Frequent tablet moves between nodes

YDB automatically balances the load by moving tablets from overloaded nodes to other nodes. This process is managed by Hive. When Hive moves tablets, queries affecting those tablets might experience increased latencies while they wait for the tablet to get initialized on the new node.

YDB considers usage of the following hardware resources for balancing nodes:

  • CPU
  • Memory
  • Network
  • Counter

Autobalancing occurs in the following cases:

  • Imbalanced Hardware Resource Usage

    YDB uses the Scatter metric to evaluate the balance of hardware resource usage. For more details on the Scatter metric's calculation logic and balancing triggers, see the Resource Usage Imbalance section.

  • Overloaded nodes (CPU and memory usage)

    Hive initiates balancing in case of a significant load asymmetry (for example, > 90% on one node and < 70% on another). Learn more here: Node Overload.

  • Uneven distribution of database objects

    For tablets with no explicit resource consumption, Hive uses a fake Counter resource to ensure their even distribution. Balancing is triggered if this distribution becomes skewed. Learn more: Even Distribution for a Specific Object.

Diagnostics

  1. See if the Tablets moved by Hive chart in the DB status Grafana dashboard shows any spikes.

     This chart displays the time-series data for the number of tablets moved per second.
    
  2. See the Hive balancer stats.

    1. Open Embedded UI.

    2. Click Developer UI in the upper right corner of the Embedded UI.

    3. In the Developer UI, navigate to Tablets > Hive > App.

      See the balancer stats in the upper right corner.

      cpu balancer

    4. Additionally, to see the recently moved tablets, click the Balancer button.

      The Balancer window will appear. The list of recently moved tablets is displayed in the Latest tablet moves section.

Recommendations

Adjust Hive balancer settings:

  1. Open Embedded UI.

  2. Click Developer UI in the upper right corner of the Embedded UI.
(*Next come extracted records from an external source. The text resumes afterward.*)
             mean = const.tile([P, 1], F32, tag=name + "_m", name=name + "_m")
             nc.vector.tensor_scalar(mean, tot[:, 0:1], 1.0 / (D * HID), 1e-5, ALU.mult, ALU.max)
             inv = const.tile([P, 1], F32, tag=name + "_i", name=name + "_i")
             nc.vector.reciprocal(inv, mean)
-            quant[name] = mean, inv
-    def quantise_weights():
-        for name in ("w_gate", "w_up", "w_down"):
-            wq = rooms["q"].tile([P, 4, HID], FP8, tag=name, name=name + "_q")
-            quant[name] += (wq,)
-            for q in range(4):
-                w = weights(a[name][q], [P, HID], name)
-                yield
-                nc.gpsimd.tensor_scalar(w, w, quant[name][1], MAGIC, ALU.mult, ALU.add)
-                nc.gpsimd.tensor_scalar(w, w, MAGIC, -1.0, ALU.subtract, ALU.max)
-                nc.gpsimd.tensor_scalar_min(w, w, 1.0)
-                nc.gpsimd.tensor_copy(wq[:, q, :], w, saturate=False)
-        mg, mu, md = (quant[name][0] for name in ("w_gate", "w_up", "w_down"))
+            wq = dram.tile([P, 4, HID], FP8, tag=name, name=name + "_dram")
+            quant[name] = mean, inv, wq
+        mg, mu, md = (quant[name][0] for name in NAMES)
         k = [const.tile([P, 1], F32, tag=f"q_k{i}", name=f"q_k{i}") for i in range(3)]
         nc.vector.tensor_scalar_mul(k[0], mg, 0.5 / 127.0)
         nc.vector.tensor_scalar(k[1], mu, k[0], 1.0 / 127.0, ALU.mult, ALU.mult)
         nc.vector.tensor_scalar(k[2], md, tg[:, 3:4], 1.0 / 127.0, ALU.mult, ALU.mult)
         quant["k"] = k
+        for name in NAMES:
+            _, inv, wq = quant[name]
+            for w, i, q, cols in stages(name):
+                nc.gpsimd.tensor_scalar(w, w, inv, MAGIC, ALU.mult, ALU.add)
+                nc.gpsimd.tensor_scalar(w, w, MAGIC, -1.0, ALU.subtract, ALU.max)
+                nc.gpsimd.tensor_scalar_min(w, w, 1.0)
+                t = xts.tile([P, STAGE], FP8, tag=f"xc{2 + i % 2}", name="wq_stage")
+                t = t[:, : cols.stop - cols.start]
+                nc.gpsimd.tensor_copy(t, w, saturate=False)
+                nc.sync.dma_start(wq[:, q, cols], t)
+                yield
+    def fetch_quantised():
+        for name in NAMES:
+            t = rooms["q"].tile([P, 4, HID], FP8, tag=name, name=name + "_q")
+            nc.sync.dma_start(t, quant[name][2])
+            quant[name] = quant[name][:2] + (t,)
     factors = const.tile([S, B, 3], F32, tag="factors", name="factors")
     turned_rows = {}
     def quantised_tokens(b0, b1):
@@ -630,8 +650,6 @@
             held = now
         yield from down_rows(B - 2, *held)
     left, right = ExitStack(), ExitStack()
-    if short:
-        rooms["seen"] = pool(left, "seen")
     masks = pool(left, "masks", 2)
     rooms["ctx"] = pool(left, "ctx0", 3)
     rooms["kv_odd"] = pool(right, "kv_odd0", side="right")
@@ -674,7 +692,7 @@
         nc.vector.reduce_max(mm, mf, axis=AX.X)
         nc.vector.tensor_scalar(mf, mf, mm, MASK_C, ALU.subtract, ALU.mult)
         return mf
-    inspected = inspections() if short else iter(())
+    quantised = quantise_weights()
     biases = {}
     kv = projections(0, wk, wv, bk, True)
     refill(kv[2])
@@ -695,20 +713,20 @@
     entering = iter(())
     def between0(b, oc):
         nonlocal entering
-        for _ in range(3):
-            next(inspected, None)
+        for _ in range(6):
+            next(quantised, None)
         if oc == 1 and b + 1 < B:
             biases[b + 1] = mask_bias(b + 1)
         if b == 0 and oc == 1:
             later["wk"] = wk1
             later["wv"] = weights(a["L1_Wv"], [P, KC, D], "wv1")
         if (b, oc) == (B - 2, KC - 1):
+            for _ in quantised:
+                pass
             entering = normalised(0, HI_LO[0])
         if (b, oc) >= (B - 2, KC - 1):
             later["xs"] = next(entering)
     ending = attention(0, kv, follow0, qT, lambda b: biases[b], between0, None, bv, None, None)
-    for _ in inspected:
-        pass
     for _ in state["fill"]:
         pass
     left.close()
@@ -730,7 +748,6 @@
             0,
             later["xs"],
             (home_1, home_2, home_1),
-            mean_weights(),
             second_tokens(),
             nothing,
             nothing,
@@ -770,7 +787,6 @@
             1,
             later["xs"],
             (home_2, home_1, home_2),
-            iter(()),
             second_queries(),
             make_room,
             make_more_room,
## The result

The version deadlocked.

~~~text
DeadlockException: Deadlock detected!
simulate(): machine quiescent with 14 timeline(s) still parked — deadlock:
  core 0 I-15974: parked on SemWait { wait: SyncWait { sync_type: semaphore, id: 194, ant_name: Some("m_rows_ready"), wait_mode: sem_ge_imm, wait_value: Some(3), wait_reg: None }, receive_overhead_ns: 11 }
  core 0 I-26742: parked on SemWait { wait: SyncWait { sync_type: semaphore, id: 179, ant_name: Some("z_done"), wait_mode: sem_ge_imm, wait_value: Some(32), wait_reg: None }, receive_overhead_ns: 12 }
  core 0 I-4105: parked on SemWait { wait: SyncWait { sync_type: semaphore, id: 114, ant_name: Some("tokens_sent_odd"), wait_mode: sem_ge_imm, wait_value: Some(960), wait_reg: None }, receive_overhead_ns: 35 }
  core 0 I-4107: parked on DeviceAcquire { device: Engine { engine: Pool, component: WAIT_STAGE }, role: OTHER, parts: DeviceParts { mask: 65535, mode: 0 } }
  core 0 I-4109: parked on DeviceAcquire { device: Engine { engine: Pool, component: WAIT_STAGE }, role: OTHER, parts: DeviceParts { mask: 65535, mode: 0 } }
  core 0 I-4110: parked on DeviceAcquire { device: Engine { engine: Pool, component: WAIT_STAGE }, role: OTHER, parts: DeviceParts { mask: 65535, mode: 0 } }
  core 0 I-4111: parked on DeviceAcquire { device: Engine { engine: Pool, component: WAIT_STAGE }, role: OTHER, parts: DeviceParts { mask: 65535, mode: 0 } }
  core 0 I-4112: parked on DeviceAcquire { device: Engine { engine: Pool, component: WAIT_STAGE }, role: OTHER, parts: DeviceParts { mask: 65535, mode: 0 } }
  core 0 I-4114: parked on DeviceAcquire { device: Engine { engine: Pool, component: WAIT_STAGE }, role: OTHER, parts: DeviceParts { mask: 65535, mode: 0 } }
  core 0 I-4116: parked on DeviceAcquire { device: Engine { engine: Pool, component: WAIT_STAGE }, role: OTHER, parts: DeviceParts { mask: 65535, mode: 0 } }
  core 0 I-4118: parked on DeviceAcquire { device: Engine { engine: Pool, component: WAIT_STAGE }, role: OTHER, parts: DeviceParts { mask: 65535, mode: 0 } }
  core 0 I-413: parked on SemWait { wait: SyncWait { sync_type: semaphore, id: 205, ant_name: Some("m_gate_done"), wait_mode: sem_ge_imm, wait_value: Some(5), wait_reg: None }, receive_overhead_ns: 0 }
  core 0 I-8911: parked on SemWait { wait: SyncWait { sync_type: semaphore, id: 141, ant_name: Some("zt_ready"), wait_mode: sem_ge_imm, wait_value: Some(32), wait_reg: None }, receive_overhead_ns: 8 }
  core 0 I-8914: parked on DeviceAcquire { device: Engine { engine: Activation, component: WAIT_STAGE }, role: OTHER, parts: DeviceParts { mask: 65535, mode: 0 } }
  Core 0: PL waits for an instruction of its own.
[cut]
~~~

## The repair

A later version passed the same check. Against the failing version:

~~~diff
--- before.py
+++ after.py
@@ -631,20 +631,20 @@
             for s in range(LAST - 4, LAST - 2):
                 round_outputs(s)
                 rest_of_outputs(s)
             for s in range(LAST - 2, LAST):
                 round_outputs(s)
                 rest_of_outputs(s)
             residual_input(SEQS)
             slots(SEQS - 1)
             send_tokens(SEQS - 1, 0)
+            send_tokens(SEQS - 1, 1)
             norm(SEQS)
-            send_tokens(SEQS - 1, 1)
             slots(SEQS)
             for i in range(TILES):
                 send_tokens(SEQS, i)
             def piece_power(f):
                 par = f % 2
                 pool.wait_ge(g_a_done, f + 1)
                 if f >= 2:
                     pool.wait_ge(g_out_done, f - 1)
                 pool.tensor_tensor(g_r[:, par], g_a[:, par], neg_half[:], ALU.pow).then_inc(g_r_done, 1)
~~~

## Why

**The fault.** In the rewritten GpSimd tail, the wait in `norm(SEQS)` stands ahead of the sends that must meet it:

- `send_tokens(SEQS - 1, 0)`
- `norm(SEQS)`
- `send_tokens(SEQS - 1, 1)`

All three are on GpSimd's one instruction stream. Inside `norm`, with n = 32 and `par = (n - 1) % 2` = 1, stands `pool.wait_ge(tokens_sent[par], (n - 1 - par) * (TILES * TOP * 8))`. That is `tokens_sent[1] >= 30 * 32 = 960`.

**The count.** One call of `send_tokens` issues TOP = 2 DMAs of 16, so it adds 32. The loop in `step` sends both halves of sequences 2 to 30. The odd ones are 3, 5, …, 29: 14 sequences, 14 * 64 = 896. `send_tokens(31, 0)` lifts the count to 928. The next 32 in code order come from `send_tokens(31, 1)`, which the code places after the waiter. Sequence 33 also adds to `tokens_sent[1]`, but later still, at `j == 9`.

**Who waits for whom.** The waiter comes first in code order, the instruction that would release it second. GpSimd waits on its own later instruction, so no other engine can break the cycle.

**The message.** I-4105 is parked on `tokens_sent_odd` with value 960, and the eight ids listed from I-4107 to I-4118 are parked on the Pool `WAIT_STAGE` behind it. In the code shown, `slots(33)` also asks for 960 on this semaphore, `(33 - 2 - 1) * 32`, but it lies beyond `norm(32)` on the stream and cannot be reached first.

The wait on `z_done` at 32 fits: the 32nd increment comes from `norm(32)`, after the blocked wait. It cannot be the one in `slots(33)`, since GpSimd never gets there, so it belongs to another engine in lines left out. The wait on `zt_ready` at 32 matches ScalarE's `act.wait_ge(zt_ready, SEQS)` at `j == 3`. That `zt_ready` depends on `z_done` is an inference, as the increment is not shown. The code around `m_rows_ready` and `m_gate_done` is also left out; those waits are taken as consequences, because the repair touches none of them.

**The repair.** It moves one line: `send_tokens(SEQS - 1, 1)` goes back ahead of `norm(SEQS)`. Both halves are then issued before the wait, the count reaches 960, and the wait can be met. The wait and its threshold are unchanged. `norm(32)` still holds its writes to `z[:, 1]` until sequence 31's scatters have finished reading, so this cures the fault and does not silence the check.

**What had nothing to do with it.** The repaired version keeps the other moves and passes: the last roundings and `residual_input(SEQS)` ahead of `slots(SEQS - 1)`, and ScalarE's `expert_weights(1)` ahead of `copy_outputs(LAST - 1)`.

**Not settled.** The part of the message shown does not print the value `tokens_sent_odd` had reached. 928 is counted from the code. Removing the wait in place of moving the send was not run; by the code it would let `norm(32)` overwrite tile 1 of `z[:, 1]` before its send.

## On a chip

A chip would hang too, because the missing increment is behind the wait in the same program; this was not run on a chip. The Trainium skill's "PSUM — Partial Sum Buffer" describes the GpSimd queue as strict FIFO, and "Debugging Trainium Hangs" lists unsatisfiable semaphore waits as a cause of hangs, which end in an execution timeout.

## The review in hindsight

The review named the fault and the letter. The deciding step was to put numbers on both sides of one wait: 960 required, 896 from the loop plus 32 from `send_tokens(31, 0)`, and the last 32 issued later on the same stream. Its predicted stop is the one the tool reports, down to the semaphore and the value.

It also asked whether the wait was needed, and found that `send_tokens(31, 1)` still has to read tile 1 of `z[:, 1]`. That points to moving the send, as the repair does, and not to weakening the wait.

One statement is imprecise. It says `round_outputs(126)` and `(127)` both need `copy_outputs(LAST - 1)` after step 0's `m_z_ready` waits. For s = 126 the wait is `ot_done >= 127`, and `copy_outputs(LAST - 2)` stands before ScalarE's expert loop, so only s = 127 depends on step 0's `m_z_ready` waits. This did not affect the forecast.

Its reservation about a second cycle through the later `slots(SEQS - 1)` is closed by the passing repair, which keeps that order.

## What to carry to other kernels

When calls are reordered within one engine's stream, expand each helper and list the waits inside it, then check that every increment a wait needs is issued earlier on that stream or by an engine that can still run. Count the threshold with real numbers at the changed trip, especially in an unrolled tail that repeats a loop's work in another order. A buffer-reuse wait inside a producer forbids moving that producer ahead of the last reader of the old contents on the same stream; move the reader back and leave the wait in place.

  3. In the Developer UI, navigate to Tablets > Hive > App.

  4. Click Settings.

  5. To reduce the likelihood of overly frequent balancing, increase the following Hive balancer thresholds:

    Parameter

    Description

    Default value

    MinCounterScatterToBalance

    The threshold for the counter scatter value. When this value is reached, Hive starts balancing the load.

    0.02

    MinCPUScatterToBalance

    The threshold for the CPU scatter value. When this value is reached, Hive starts balancing the load.

    0.5

    MinMemoryScatterToBalance

    The threshold for the memory scatter value. When this value is reached, Hive starts balancing the load.

    0.5

    MinNetworkScatterToBalance

    The threshold for the network scatter value. When this value is reached, Hive starts balancing the load.

    0.5

    MaxNodeUsageToKick

    The threshold for the node resource usage. When this value is reached, Hive starts emergency balancing.

    0.9

    ObjectImbalanceToBalance

    The threshold for the database object imbalance metric.

    0.02

    Note

    These parameters use relative values, where 1.0 represents 100% and effectively disables balancing. If the total hardware resource value can exceed 100%, adjust the ratio accordingly.

Counter - a fake resource representing a count of tablets of a certain type on a node, used to ensure such tablets are distributed evenly across nodes.